→ **Directions**
Scan the data below for the string "xcount". Show every line where it turns up.
Start of Entries provided
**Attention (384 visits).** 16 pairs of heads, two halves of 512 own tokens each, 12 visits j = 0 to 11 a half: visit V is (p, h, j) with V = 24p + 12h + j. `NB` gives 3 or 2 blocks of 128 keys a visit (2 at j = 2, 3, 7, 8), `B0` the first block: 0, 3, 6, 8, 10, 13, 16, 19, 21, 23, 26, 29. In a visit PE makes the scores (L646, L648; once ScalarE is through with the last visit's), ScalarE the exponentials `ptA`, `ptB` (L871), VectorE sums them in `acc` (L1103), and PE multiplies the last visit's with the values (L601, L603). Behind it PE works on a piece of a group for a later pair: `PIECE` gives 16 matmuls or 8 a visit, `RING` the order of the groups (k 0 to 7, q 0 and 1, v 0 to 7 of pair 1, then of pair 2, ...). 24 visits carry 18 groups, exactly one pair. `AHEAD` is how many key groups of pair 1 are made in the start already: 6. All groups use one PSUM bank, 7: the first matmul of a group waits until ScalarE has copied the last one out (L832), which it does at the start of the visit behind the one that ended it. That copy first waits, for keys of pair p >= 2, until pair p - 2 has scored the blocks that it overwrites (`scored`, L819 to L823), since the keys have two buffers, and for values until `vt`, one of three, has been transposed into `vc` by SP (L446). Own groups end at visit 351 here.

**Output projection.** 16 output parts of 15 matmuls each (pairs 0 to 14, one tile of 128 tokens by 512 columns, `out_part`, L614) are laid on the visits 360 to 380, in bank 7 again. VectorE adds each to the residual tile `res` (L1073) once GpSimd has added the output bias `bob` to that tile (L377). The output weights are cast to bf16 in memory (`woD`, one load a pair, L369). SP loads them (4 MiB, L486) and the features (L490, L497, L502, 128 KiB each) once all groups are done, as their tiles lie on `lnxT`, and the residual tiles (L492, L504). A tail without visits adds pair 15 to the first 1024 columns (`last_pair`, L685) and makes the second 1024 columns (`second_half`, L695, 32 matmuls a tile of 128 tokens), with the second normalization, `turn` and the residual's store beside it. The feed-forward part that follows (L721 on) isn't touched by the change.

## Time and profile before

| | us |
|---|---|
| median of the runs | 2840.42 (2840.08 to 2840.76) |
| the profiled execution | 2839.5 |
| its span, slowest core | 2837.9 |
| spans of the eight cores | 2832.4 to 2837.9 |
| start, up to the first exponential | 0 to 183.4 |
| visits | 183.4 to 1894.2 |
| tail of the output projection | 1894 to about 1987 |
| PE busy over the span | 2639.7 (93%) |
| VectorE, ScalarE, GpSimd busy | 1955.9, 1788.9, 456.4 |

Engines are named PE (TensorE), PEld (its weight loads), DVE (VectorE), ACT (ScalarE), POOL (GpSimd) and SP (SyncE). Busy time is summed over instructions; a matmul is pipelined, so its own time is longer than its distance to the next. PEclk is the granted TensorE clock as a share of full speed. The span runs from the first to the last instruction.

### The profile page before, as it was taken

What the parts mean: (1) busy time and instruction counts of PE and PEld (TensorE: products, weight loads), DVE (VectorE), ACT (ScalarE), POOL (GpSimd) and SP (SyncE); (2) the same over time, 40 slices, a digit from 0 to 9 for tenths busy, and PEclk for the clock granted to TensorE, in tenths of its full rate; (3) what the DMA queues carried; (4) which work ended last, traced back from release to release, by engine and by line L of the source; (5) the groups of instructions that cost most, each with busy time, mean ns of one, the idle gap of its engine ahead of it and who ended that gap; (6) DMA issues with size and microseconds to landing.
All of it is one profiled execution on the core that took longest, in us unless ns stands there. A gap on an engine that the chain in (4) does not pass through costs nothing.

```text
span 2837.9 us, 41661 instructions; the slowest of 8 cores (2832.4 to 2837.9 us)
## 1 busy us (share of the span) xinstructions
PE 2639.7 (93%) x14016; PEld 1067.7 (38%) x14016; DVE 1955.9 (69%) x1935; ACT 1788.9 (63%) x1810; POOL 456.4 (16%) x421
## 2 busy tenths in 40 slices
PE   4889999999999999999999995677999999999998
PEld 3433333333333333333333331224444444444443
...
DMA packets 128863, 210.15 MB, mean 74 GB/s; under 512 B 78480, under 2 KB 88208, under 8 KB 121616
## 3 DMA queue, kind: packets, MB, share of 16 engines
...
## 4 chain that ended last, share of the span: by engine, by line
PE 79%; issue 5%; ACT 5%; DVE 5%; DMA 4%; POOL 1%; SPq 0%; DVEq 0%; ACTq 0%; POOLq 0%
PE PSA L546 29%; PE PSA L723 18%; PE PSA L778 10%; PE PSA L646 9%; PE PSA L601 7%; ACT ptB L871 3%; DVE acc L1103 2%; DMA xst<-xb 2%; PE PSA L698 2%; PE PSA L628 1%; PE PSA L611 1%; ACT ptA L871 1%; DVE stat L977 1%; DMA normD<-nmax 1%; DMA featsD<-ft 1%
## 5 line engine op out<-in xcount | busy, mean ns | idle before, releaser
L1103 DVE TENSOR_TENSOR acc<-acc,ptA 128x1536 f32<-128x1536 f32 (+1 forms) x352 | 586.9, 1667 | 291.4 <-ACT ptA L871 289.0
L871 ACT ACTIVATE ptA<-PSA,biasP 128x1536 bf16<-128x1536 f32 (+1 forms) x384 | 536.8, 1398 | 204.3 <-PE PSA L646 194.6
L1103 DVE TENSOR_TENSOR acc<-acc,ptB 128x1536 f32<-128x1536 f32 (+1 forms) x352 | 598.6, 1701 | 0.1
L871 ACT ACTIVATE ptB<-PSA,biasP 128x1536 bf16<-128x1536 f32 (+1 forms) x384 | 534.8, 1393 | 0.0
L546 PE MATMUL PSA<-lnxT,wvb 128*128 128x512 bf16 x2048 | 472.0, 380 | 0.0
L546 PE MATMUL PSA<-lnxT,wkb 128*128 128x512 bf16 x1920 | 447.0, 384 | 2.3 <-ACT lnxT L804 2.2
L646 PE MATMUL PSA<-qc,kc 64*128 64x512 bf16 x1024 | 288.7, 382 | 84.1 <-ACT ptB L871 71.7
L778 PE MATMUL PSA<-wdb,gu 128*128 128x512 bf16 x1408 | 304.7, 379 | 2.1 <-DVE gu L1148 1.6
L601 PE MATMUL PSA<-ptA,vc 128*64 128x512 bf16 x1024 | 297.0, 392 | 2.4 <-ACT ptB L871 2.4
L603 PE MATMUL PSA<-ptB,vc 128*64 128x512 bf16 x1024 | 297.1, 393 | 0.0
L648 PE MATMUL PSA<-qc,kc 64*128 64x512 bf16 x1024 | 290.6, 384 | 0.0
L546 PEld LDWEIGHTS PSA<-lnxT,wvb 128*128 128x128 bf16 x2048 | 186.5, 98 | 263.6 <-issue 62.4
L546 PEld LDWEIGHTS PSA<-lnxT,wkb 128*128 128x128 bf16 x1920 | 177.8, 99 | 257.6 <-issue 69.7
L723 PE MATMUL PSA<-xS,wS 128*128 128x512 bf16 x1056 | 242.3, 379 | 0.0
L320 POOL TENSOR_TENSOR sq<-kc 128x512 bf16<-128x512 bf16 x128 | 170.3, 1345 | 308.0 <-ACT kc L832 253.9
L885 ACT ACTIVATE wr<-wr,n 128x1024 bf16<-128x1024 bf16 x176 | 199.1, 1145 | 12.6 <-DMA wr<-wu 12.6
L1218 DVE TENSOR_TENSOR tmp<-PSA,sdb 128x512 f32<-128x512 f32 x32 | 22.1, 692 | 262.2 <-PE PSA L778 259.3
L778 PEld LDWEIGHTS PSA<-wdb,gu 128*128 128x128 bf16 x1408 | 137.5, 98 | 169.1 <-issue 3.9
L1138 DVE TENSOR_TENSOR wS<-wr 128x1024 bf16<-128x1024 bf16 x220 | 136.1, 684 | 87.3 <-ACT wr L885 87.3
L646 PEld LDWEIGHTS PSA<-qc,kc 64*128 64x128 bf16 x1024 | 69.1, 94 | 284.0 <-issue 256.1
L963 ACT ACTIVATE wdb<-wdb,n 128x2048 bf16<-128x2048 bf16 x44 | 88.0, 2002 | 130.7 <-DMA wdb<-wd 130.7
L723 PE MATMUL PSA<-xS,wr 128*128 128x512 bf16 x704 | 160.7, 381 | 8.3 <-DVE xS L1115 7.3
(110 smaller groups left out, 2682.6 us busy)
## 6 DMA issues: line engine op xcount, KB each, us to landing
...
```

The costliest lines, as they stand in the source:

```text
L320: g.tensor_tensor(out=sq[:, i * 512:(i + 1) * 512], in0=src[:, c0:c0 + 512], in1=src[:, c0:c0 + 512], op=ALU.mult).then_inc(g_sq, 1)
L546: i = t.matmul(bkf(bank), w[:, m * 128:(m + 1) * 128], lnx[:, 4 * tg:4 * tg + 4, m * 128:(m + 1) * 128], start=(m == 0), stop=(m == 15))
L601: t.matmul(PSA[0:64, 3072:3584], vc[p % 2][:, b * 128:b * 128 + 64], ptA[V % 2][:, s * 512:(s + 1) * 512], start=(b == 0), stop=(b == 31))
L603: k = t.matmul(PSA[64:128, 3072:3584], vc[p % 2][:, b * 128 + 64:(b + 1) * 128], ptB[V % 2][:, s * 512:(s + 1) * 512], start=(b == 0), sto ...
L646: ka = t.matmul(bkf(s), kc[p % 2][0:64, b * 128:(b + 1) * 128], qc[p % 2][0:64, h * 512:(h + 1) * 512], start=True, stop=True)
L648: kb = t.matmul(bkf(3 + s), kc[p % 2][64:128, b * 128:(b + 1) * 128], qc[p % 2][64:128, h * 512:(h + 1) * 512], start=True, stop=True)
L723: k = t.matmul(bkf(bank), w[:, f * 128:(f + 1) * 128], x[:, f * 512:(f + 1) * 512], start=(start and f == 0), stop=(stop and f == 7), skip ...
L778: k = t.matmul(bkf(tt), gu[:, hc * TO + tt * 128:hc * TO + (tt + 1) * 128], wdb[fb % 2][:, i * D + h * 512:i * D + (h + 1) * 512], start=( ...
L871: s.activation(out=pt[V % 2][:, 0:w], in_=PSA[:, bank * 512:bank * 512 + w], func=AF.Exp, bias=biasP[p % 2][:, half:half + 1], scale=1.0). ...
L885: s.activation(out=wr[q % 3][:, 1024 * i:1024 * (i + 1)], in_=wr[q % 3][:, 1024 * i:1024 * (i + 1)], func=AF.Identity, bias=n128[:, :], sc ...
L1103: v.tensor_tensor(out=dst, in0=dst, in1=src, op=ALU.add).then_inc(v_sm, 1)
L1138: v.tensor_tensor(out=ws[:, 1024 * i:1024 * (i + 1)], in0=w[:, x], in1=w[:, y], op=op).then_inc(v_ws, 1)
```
End of Entries provided
→ **Answer space**
## 5 line engine op out<-in xcount | busy, mean ns | idle before, releaser
## 6 DMA issues: line engine op xcount, KB each, us to landing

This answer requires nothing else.